The Consulate-General of the United Kingdom in Saint Petersburg was part of the diplomatic mission of the United Kingdom in the Russian Federation, before it was closed down in 2018. It was located on Lafonskaya Street in Tsentralny District.

The last British Consul General in Saint Petersburg was Monika Sangeeta Ahuja; she was appointed to the post in February 2017, and arrived there in December of the same year.

==History==
Before the October Revolution of 1917, the British embassy in Russia was seated in Saint Petersburg, in a palace overlooking the Troitsky Bridge. Diplomatic relations were then broken off. In 1924, after the Russian Civil War, Great Britain was the first foreign power to recognize the new Soviet government, sending an ambassador in 1924. However, he was provided with a palace at Boloto, on the Island, or Zamoskvorechye, near the Kremlin in Moscow. The British embassy remained there until 2000.

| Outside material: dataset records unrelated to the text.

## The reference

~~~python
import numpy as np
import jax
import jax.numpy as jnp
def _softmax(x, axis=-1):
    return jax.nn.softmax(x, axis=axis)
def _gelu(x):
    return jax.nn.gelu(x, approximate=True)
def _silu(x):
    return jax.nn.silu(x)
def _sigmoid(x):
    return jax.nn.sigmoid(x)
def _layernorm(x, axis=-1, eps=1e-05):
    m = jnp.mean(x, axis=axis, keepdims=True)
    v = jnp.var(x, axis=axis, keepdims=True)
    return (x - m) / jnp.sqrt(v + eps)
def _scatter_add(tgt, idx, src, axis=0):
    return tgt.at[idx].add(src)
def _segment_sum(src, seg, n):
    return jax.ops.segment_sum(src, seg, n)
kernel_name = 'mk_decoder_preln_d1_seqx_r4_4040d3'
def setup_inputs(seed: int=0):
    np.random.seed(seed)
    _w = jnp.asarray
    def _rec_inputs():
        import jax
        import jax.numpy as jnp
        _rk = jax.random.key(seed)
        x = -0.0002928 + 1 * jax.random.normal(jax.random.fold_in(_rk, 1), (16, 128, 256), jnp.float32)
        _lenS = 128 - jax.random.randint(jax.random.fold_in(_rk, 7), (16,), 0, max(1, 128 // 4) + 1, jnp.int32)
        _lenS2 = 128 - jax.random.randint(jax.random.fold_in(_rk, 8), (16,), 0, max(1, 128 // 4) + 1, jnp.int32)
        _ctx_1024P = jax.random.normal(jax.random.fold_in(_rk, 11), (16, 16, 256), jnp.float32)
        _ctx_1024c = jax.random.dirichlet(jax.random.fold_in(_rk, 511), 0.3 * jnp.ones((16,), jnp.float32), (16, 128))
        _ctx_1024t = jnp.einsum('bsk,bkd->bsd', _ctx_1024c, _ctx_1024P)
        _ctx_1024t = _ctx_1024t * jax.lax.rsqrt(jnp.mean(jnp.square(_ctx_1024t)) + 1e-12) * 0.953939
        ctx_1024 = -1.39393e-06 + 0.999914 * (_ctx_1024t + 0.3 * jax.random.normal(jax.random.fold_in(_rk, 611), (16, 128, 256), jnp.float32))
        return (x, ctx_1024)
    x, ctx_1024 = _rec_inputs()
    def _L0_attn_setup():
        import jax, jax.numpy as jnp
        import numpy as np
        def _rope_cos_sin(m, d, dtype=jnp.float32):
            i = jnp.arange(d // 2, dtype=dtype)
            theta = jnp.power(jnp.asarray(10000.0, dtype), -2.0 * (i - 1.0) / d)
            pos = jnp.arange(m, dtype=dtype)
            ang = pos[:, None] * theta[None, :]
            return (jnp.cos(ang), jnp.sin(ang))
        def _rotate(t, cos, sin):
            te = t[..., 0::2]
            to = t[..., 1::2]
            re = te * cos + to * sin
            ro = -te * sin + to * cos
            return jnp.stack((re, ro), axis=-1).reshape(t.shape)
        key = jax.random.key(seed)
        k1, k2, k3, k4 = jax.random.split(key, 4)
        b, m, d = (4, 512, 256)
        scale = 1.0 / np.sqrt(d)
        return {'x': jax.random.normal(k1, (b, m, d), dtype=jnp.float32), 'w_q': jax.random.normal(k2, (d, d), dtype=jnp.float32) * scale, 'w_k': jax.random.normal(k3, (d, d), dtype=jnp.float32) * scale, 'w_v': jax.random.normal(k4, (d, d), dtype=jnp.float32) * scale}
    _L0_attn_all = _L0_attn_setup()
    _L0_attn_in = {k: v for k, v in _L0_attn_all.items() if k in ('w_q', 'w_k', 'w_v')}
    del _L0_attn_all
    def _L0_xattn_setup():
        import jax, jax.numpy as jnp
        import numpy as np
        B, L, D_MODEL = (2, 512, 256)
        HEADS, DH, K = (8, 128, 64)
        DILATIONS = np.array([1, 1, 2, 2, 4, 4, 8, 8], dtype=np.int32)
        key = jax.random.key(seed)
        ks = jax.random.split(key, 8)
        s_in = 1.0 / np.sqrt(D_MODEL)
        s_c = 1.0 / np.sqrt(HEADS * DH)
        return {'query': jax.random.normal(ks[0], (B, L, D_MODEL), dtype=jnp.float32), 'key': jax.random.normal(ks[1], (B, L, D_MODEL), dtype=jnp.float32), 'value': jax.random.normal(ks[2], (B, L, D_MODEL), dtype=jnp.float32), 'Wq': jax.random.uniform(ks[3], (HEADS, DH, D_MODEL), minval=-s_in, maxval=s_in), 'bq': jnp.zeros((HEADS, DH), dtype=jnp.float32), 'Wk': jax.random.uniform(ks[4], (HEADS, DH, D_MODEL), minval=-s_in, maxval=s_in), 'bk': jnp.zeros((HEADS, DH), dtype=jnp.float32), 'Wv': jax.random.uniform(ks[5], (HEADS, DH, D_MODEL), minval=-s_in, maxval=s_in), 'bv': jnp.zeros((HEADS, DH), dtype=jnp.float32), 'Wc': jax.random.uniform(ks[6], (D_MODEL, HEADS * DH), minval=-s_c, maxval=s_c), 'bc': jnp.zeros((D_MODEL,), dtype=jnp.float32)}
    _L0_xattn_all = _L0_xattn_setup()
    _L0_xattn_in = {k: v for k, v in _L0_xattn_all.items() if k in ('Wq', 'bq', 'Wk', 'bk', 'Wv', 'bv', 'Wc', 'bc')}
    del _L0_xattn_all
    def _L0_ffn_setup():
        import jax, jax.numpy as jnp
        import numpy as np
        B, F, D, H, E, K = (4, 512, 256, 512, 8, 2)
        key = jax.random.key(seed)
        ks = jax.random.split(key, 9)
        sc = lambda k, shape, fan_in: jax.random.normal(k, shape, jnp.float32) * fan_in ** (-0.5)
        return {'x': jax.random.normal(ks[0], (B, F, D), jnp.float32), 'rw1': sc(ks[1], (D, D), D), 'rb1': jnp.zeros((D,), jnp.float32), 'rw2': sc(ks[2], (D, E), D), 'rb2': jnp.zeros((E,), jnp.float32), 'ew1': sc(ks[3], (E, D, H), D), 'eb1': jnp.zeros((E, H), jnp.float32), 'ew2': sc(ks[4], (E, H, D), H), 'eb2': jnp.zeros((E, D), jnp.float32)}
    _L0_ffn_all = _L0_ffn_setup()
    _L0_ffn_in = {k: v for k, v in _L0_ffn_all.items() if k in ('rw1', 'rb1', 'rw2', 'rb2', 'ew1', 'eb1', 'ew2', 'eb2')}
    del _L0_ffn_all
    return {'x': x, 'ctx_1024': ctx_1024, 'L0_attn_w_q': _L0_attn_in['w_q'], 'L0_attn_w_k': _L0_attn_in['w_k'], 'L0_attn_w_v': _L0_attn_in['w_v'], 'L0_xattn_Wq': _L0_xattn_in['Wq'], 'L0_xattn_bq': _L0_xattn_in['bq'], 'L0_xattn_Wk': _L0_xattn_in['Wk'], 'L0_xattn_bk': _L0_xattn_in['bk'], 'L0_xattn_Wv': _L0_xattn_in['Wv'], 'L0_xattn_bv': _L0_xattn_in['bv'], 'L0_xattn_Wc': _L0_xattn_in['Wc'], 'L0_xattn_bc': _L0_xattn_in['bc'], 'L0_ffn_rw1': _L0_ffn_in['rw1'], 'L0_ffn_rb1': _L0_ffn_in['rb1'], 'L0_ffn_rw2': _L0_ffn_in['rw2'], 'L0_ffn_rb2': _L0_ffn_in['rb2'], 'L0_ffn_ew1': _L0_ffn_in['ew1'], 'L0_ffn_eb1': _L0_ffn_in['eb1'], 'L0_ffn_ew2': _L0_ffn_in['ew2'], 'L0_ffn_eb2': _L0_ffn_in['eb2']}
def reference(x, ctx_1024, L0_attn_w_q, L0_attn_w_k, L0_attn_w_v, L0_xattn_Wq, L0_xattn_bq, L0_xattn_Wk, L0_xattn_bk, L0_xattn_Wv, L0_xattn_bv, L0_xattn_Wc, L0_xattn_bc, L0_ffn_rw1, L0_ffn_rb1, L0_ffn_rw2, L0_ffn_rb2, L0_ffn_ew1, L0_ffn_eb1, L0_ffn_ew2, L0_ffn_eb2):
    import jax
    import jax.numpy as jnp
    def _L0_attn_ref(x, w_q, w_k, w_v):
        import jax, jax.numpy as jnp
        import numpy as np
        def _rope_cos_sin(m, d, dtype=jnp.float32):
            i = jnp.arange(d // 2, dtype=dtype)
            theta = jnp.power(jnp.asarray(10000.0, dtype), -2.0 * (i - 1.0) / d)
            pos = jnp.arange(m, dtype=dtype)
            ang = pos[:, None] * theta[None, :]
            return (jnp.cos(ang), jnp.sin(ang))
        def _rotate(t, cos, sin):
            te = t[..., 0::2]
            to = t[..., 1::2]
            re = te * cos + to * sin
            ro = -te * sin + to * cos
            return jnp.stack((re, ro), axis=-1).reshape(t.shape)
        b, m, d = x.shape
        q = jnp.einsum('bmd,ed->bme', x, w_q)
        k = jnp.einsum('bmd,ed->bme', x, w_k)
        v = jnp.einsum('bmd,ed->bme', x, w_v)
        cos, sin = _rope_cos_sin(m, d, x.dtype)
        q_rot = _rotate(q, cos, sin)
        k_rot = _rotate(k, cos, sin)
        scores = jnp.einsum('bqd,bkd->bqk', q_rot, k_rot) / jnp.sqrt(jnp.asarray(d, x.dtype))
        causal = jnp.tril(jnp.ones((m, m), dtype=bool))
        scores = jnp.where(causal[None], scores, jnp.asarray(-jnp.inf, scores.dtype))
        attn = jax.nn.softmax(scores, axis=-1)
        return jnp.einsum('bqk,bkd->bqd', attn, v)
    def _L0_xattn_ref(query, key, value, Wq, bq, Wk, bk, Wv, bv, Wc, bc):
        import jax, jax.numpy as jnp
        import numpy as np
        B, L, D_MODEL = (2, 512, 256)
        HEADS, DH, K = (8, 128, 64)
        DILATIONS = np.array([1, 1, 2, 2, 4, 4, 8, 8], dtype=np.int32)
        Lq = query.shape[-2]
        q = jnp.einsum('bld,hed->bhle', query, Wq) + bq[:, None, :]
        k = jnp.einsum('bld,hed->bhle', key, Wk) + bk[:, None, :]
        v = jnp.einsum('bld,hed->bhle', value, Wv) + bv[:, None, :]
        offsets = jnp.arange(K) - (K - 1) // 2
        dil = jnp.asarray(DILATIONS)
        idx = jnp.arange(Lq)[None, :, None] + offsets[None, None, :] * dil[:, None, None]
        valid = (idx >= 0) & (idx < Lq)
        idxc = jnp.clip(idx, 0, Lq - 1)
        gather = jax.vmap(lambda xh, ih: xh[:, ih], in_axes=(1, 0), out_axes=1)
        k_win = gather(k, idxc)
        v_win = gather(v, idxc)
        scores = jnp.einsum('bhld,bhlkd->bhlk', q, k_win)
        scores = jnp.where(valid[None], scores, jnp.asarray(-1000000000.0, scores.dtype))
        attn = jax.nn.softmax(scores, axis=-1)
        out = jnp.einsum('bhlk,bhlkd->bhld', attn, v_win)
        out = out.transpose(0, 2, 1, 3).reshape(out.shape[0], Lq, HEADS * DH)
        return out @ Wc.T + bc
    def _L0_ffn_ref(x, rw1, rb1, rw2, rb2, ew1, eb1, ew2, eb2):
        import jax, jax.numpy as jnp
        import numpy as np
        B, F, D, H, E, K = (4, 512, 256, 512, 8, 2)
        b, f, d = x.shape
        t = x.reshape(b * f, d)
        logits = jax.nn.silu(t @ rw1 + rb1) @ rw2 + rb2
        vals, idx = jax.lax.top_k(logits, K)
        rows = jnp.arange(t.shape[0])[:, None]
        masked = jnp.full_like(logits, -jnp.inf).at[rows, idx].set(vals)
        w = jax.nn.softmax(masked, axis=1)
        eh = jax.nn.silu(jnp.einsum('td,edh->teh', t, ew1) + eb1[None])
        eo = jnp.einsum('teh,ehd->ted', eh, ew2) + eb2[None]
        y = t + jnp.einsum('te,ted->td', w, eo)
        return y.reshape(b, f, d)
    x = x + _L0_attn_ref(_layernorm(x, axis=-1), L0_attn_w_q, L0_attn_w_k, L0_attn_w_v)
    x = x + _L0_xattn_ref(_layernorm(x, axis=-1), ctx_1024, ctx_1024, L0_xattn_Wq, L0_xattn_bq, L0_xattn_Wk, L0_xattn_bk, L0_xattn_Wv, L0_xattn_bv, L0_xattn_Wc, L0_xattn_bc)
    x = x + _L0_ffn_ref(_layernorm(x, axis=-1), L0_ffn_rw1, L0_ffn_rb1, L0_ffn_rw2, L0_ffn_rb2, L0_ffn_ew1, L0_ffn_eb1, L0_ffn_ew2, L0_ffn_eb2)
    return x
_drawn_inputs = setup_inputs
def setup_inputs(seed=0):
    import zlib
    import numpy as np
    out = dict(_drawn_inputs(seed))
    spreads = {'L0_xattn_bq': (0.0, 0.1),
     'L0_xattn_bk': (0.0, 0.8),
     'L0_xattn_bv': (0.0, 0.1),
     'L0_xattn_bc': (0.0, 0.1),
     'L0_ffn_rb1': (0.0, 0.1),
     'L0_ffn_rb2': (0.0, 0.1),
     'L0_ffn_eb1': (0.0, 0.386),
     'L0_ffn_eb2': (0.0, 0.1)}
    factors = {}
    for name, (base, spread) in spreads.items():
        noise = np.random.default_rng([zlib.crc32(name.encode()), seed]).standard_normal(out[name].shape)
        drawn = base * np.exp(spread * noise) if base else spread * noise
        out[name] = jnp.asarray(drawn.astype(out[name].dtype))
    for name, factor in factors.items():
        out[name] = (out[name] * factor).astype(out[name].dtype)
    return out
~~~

As the Russian Federation replaced the Soviet Union, the British Consulate-General in St. Petersburg was re-opened, and Barbara Hay was appointed as its first new Consul-General in 1992. The consulate would go on to operate for 26 years.

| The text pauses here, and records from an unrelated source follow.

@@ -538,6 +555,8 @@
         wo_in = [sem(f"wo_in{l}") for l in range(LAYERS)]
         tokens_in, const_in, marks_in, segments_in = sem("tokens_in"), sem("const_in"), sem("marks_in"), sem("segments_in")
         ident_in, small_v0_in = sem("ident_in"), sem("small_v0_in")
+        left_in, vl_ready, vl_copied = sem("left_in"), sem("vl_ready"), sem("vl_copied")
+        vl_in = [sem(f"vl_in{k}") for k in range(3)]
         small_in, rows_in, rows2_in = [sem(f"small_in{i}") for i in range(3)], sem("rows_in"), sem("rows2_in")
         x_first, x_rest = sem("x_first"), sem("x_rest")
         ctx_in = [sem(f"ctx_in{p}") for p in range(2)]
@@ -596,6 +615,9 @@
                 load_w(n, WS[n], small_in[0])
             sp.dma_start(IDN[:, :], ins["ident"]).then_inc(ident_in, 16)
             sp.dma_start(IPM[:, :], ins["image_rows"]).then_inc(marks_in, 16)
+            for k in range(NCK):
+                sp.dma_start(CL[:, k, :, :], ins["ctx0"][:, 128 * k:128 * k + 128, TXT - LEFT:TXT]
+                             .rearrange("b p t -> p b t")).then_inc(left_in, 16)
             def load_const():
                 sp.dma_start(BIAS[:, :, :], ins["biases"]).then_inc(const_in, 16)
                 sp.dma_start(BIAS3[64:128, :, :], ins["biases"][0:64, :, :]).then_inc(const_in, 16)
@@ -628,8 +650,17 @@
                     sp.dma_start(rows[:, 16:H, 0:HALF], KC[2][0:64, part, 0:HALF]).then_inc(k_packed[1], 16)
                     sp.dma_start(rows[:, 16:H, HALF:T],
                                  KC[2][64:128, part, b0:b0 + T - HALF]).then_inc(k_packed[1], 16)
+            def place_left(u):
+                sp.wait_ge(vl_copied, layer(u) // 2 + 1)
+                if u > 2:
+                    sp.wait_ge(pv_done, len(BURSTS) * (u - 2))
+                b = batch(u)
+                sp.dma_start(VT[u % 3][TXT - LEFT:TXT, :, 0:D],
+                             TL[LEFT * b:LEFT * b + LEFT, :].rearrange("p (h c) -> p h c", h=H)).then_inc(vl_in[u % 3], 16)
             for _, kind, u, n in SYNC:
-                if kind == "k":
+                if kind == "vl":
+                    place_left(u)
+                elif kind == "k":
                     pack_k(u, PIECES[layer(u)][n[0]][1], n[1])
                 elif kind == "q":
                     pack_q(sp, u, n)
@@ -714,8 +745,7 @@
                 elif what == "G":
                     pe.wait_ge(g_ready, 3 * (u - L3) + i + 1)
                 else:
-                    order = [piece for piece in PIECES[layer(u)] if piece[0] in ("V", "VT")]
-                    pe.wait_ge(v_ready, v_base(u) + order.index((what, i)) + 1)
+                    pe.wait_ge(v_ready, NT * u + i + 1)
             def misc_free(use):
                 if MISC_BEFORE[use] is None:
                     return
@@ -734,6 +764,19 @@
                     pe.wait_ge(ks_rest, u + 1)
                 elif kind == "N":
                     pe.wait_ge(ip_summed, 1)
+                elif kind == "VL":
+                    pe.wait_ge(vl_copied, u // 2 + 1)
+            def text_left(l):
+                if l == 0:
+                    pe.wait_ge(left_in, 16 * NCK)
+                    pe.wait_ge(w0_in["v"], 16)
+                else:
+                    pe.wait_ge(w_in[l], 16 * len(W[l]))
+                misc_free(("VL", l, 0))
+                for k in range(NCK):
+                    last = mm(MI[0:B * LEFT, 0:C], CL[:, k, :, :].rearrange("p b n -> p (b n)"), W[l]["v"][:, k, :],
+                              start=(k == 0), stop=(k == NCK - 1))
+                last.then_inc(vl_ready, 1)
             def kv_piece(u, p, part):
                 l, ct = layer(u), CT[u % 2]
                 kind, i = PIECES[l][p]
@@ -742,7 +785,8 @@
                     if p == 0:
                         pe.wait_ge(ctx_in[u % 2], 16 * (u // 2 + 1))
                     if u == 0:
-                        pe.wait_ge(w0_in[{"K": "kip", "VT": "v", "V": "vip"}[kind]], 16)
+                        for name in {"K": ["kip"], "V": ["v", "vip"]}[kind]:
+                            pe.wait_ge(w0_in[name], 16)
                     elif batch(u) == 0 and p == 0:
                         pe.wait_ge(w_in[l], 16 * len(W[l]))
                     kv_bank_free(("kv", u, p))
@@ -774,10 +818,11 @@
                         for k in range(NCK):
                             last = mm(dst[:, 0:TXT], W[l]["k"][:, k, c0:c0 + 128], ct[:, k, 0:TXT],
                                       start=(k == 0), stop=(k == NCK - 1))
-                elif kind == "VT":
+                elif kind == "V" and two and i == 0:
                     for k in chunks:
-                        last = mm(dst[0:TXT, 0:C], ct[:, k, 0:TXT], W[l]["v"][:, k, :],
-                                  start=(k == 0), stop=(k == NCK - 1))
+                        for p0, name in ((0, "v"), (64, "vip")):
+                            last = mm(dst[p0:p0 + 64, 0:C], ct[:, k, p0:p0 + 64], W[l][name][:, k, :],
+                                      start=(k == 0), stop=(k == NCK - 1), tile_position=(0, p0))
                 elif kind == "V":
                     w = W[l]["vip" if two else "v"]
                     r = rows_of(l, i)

In 1997, the Consulate coordinated the British program of events in St. Petersburg dedicated to the three hundredth anniversary of Peter the Great's Embassy to Great Britain.

Throughout its work, the Consulate supported such traditional cultural events as the "Days of Scottish Culture in St. Petersburg", held annually since 1971.

In 2018, in response to the UK's decision to expel 23 Russian diplomats following the poisoning of Sergei and Yulia Skripal, Russia closed the Consulate-General, while also expelling 23 British diplomats and closing the office of the British Council in Russia.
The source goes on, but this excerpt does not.